Joyce Meyer - This Hurts Good - Part 1

I’m gonna call this one, «This Hurts Good!» 'cause, you know, when you really understand, when you’re maybe going through a tough time, that it is actually working something good in you, you can say, «This hurts good. It hurts: but it’s digging something out of me that doesn’t belong there. And God’s gonna use it to set me free». I wanna start in 1 Corinthians 13. You know, love really is the absolute greatest thing in the world. I study this subject a lot because it is the most important thing to me. Jesus said, «I have one new commandment to give you. And in it, all the law and all the prophets will be fulfilled». It’s pretty amazing when he said, «I can sum it all up in this. I’ll make it easy for you. There’s only one thing that I really need you to do. And if you do that, you’ll be doing all the rest. Love one another just as I have loved you».

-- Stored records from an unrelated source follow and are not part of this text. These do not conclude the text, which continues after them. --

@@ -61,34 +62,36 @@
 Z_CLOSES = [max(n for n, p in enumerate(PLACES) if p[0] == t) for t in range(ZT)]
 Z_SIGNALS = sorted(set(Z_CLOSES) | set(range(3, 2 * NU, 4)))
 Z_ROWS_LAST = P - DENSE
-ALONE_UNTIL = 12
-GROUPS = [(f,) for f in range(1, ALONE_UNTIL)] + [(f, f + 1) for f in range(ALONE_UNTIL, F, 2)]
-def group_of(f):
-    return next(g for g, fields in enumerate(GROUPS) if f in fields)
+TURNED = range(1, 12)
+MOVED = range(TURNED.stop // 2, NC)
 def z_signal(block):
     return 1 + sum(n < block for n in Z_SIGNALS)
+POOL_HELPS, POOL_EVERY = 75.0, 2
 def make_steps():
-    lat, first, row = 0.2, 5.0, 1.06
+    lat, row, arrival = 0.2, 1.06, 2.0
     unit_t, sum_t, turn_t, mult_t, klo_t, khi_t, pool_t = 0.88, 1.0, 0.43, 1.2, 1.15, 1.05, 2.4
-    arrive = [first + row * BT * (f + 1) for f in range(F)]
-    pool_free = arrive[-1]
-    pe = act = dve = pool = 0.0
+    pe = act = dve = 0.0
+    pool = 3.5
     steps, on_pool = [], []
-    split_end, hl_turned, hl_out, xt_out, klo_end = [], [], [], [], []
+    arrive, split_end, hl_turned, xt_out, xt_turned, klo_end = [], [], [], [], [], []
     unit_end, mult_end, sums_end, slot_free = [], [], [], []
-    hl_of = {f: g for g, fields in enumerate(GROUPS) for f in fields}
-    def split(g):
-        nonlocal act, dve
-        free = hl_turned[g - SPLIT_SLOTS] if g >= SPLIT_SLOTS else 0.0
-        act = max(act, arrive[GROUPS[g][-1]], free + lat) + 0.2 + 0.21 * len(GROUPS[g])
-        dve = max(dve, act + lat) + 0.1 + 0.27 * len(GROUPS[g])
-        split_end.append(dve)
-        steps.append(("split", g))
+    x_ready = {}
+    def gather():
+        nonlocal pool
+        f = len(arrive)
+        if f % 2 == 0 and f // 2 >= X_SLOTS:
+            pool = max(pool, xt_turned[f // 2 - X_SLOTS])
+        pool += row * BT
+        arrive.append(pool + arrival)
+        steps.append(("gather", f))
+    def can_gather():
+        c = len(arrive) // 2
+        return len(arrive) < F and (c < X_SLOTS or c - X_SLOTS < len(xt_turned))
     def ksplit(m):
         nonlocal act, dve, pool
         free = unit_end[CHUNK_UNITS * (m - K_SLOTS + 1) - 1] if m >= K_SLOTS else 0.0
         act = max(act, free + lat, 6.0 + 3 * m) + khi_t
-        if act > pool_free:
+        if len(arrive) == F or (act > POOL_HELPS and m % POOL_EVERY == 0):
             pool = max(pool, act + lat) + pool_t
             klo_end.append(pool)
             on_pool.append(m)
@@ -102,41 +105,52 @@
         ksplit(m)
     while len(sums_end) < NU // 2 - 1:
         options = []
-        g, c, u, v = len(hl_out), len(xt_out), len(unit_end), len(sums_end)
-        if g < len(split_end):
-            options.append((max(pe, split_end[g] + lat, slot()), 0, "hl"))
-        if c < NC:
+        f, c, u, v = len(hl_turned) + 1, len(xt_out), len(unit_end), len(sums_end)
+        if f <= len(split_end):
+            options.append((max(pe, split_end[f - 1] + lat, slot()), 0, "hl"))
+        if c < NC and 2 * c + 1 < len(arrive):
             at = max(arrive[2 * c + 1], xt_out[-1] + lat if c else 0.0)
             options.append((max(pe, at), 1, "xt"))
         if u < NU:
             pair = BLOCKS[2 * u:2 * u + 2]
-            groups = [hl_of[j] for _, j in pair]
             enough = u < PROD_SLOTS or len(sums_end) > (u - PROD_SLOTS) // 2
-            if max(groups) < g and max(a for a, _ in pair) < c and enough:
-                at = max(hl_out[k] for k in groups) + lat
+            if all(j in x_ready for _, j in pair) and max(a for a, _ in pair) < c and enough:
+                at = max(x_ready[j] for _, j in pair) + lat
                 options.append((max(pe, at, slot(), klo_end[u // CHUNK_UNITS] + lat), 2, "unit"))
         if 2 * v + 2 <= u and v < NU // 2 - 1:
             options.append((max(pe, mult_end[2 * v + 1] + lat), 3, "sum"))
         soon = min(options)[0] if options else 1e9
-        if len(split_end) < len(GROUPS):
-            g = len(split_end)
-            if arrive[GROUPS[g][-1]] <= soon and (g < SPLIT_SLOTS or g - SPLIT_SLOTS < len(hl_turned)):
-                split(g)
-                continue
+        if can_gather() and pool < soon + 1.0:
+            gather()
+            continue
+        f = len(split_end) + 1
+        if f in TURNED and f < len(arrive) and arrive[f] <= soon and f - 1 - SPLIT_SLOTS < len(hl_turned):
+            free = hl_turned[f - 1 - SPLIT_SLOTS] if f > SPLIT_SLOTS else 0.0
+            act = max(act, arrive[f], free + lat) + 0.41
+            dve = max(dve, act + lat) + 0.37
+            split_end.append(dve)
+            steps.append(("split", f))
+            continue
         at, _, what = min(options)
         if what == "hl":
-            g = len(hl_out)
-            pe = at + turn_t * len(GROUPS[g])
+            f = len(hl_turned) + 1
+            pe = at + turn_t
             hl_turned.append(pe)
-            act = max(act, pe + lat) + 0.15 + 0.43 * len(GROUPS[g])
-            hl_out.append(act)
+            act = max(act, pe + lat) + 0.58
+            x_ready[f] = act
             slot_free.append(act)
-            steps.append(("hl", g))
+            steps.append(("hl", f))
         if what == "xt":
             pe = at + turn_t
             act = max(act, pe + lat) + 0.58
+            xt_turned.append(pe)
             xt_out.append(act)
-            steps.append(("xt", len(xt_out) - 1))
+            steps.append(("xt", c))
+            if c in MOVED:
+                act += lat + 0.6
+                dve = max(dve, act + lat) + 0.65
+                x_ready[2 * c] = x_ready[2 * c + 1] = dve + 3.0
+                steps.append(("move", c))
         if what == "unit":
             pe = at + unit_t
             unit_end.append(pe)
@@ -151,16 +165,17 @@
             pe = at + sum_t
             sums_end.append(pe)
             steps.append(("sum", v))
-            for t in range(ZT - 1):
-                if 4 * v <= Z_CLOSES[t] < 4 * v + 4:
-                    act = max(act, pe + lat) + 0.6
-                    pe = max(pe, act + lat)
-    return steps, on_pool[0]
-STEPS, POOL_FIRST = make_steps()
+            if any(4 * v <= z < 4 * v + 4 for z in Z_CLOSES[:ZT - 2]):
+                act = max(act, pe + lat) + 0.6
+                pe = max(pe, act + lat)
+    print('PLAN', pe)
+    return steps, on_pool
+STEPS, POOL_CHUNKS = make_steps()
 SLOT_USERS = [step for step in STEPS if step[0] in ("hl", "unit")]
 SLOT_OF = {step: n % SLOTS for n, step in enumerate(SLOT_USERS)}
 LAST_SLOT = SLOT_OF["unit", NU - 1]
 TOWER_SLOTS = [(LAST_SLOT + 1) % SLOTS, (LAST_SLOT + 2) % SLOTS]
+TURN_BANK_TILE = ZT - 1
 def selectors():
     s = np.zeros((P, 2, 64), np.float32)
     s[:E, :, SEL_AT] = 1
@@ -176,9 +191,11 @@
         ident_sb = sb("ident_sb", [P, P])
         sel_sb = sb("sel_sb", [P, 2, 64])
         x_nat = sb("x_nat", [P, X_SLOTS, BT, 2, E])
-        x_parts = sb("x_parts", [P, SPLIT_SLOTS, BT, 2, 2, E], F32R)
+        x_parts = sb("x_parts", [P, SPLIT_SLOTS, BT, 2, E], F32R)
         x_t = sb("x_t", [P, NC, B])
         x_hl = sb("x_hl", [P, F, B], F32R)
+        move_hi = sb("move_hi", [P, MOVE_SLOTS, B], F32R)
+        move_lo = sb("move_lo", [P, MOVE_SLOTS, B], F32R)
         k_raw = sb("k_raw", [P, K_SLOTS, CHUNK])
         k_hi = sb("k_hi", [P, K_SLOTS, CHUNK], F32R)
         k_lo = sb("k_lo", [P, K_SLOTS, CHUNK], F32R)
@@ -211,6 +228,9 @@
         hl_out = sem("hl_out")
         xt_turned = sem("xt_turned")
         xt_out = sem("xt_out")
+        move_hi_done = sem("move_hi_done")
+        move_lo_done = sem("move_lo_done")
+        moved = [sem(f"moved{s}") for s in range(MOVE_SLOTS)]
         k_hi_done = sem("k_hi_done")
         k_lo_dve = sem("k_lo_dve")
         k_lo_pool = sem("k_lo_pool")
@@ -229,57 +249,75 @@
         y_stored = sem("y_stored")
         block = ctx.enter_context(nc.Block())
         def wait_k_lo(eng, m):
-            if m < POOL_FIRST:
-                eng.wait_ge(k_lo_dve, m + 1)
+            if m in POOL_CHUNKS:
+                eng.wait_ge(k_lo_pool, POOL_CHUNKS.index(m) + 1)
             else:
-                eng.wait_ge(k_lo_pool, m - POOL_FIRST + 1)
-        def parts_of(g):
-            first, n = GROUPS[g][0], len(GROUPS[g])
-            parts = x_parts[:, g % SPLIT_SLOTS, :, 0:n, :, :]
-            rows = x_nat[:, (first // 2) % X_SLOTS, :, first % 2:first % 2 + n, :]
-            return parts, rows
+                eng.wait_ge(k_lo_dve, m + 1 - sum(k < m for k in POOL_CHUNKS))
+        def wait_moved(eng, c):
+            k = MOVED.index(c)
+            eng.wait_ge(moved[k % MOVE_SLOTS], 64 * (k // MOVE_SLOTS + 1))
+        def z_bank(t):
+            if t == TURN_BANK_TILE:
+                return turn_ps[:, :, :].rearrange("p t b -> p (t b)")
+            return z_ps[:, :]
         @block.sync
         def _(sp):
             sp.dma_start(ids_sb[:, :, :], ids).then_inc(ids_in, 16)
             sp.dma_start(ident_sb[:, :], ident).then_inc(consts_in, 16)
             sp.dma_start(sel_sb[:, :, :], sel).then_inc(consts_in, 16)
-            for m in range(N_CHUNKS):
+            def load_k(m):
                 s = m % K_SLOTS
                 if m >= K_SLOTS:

Now, that’s a pretty big order. «Love one another just as I have loved you. By this shall all men know that you are my disciples». How is the unbeliever supposed to recognize us? It’s by love. You don’t just love the people you know and you naturally love, but you love strangers, you love foreigners, you love people that are not like you. And the more you love, the more you give yourself away, the happier you’re going to be. Dave was at lunch yesterday and the waitress where he went, recognized him and came, and was talking to him. And I don’t know what all they were talking about, but in the process of it, she said, «Well, what about me»? She didn’t have any idea what was going on at the conference, but it’s just indicative of how that phrase comes up in us so often. It’s like, «Well, everybody else has got it so good, but what about me»?
But you know, that’s not really true. Everybody has their stuff that they go through. We may not all go through it at the same time, but we all go through stuff that’s unpleasant. But like I said, last night, «If you can learn to embrace it rather than to fight it, it will be a lot easier on you». How many of you believe that if you just don’t fight it, but you just say, «All right, God, do whatever work it is you want to do in me,» it will be easier? So, here’s what the Bible says about love. Let’s really pay attention to this because love behaves a certain way. It’s not just a word. It’s not just a theory. It’s not just a sermon we preach, but love can be seen in certain ways.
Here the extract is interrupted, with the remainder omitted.